Task to carry out: Pull every line that holds the word "xcount" from the entries.

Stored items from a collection

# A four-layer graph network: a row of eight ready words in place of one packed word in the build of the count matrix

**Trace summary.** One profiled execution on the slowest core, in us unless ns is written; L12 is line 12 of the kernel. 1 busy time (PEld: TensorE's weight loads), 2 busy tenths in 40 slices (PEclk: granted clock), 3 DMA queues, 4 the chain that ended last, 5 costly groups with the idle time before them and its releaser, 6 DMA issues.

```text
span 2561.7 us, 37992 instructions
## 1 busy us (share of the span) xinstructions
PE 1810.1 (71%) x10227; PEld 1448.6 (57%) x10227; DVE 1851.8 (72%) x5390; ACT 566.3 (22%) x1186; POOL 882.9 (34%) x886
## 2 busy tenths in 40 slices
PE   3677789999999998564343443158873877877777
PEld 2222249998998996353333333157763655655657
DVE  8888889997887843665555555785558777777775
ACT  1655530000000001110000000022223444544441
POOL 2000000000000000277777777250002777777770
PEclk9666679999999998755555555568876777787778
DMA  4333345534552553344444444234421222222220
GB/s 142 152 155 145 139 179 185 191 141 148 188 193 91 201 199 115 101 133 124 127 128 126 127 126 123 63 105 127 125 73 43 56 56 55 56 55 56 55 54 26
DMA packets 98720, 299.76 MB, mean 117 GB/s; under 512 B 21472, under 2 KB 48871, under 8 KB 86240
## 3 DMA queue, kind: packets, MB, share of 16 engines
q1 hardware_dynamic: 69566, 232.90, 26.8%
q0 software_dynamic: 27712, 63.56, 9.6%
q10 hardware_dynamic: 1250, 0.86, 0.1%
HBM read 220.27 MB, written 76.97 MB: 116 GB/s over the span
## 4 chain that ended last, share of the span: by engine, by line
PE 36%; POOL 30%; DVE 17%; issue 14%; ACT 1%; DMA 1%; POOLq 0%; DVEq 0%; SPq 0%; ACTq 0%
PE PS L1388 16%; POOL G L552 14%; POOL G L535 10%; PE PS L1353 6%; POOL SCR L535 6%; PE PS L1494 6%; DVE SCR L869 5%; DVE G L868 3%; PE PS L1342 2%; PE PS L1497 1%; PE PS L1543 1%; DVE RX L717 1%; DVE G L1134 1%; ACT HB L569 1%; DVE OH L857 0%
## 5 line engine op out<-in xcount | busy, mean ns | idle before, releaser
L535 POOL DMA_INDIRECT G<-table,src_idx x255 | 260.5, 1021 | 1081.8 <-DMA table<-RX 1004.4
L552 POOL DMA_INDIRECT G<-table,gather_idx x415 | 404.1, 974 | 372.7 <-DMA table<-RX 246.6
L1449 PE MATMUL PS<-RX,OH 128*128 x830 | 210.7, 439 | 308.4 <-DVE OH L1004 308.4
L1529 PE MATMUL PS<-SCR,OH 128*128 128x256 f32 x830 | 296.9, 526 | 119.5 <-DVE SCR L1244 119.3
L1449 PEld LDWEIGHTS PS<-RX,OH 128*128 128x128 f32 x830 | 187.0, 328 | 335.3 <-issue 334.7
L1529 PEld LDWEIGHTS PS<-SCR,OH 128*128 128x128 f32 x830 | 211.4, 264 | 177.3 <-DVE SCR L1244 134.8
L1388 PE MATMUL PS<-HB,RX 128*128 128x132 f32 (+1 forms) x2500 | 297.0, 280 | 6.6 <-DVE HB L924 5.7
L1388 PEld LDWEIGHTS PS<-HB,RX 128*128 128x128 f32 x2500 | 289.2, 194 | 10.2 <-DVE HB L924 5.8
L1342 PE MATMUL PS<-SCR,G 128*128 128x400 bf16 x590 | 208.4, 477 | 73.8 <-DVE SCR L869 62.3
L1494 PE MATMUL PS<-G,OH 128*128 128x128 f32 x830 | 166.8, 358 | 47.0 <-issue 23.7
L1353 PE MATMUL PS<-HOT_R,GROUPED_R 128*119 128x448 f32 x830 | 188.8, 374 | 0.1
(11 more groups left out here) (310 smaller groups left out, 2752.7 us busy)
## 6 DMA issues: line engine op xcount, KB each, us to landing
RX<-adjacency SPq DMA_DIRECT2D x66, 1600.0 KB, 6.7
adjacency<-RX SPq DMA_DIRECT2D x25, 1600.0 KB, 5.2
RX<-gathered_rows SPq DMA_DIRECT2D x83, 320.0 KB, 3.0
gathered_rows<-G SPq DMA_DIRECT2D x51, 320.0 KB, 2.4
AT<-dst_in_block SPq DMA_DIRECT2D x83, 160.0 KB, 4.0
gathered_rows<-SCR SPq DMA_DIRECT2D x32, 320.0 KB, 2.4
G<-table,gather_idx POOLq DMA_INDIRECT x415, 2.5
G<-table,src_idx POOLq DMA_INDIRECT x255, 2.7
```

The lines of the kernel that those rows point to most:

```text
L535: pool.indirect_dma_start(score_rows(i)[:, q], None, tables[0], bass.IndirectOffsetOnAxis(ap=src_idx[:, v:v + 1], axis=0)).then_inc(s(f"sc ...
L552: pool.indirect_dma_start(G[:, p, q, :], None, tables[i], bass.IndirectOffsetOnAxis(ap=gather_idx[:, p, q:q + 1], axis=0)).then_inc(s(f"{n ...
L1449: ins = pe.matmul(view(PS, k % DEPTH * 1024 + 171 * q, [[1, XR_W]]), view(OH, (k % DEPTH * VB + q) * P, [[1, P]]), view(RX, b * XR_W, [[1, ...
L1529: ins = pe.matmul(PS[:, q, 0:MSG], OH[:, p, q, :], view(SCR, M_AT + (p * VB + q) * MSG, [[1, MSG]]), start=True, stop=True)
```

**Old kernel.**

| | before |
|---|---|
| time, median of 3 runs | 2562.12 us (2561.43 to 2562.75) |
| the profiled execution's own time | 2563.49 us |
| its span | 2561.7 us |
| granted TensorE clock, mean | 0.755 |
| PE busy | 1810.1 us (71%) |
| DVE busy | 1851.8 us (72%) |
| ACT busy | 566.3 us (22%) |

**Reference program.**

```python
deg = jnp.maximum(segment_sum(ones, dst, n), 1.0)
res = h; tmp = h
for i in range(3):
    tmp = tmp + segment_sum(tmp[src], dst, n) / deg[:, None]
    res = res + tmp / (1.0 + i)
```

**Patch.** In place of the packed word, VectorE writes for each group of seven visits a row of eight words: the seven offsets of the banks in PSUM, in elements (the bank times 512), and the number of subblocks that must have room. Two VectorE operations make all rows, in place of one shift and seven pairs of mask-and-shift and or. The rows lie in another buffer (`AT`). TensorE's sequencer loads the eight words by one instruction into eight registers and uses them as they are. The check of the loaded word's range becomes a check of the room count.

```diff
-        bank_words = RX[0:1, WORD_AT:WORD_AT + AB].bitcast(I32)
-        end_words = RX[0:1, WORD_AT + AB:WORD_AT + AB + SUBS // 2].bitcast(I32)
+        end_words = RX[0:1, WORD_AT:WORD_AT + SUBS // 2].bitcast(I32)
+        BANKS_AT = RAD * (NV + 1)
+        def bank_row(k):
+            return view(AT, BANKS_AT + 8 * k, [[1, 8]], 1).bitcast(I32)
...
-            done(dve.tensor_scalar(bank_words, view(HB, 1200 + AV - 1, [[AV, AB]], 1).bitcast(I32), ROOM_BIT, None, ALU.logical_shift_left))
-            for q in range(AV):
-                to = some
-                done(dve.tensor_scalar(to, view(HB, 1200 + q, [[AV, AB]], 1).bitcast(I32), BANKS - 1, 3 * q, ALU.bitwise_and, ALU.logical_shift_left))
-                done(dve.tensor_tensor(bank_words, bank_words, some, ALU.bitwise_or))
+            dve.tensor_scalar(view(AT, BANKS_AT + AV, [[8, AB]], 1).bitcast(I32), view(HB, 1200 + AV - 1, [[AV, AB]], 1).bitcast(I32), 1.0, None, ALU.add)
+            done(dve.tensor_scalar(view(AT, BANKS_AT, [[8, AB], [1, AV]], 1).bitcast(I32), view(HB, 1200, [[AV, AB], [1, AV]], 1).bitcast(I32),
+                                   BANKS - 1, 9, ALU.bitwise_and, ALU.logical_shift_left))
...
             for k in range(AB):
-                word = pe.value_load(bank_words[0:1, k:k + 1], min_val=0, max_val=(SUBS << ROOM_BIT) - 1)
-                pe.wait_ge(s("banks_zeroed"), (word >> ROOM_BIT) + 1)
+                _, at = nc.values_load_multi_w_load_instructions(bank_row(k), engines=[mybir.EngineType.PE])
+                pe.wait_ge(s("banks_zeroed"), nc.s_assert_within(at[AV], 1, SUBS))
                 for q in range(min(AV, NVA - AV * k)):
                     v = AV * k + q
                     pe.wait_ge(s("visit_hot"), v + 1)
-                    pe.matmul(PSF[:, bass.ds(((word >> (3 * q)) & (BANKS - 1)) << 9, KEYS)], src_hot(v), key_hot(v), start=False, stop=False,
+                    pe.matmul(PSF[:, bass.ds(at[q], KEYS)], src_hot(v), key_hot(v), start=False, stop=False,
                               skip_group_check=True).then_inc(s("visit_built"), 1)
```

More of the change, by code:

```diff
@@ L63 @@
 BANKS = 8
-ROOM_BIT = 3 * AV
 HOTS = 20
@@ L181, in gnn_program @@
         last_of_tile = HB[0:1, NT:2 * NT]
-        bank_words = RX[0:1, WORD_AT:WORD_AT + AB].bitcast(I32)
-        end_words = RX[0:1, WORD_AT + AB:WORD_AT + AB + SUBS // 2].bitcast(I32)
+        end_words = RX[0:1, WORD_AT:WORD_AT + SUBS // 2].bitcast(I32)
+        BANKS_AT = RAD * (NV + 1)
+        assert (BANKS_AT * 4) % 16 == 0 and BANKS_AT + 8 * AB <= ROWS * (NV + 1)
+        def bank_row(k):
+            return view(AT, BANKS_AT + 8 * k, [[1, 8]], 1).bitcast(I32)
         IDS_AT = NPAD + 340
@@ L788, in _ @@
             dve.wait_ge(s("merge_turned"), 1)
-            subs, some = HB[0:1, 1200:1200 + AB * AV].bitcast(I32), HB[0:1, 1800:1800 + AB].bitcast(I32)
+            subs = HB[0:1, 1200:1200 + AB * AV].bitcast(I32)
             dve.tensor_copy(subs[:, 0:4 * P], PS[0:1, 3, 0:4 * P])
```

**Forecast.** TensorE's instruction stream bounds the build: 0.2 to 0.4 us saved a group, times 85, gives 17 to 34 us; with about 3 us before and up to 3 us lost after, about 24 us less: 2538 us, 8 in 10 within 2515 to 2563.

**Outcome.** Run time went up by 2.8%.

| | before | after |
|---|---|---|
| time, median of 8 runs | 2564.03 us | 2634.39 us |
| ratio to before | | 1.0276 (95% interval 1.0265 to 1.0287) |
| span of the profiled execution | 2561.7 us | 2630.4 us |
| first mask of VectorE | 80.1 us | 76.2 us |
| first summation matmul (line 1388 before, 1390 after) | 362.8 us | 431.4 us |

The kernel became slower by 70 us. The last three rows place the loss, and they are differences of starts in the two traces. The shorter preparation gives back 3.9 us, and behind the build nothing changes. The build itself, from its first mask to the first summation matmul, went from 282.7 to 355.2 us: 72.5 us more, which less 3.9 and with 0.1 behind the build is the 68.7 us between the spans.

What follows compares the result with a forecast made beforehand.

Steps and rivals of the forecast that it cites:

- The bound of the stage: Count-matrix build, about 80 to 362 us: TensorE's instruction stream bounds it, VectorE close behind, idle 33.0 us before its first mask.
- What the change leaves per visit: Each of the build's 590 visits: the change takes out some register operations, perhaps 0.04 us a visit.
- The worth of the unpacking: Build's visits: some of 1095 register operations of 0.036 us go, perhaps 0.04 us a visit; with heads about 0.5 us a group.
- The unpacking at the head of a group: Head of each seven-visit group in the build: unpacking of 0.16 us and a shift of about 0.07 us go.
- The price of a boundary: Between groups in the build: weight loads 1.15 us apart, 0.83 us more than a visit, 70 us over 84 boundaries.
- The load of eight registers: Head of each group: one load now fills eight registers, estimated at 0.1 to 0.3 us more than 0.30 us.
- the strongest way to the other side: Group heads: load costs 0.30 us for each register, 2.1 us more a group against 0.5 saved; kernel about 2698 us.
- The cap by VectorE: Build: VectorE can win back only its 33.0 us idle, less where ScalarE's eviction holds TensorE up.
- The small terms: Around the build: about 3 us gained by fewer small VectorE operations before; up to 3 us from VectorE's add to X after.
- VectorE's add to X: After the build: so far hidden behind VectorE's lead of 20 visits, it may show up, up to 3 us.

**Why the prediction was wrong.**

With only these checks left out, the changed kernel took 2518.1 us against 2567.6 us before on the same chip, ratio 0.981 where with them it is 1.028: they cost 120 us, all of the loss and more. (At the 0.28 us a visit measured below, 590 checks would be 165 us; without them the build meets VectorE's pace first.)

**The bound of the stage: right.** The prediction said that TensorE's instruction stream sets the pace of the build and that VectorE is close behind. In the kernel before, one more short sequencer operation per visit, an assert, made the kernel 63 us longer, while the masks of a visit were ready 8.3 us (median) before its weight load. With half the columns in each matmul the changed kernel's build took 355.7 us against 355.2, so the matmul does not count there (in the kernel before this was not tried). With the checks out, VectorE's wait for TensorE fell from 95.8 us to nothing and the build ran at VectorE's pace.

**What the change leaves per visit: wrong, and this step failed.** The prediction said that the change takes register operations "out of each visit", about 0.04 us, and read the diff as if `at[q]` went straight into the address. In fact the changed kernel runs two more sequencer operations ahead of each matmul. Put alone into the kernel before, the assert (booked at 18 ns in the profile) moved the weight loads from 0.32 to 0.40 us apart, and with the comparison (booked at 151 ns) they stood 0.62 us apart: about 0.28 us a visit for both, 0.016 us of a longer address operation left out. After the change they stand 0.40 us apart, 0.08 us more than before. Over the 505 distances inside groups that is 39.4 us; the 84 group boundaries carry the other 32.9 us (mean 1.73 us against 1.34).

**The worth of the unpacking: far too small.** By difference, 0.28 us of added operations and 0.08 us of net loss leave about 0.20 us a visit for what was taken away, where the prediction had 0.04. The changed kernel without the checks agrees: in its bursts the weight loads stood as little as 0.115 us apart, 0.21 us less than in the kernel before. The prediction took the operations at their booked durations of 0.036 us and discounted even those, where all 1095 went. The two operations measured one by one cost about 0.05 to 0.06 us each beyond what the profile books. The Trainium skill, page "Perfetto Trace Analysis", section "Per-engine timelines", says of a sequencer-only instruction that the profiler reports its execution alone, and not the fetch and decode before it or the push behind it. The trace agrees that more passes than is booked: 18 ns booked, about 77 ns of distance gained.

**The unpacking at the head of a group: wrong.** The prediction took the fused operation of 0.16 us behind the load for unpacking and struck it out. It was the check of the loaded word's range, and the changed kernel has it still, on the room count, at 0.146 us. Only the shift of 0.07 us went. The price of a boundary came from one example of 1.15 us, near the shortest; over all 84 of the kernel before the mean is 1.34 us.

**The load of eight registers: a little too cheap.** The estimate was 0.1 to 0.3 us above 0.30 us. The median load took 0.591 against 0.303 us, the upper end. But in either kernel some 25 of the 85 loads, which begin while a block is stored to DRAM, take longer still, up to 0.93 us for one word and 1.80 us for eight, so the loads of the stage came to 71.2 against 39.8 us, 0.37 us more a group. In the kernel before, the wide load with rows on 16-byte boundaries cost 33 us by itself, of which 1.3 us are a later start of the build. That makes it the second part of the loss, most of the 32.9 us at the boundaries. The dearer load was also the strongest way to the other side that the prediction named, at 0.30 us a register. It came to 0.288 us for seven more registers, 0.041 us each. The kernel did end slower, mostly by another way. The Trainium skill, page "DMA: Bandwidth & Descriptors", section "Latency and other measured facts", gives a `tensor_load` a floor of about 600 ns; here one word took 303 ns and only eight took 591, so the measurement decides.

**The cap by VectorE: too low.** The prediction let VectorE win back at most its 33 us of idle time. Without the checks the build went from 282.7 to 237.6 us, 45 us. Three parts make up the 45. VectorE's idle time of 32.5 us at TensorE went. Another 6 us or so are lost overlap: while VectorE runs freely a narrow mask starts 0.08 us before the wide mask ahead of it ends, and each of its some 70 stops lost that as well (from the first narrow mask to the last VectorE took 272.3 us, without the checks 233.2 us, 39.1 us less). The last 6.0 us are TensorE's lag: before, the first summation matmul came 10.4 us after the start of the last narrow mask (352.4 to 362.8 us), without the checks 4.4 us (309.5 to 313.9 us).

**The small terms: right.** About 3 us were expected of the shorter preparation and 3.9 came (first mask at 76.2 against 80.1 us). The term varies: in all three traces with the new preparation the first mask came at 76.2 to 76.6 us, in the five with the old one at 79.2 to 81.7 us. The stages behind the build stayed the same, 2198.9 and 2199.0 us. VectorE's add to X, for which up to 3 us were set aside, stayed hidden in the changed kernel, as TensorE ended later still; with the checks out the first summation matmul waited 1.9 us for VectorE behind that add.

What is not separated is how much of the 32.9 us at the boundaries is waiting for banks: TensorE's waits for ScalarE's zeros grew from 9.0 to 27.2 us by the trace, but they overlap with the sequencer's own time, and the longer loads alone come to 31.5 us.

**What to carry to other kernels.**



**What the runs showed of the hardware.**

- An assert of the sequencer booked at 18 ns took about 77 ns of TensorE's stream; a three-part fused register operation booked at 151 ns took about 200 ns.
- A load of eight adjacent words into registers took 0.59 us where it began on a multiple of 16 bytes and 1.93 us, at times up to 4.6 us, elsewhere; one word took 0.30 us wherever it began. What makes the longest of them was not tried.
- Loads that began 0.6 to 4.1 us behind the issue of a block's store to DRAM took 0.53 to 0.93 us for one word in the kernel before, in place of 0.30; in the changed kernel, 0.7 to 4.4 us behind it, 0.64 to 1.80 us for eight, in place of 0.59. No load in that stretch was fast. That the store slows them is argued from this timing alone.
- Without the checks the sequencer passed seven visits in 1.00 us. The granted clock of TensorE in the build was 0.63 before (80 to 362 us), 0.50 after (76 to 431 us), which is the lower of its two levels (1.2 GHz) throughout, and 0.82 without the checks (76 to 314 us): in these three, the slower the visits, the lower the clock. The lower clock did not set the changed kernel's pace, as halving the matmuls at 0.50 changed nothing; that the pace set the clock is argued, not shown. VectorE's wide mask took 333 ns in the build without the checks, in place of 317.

Problem solution:
## 5 line engine op out<-in xcount | busy, mean ns | idle before, releaser
## 6 DMA issues: line engine op xcount, KB each, us to landing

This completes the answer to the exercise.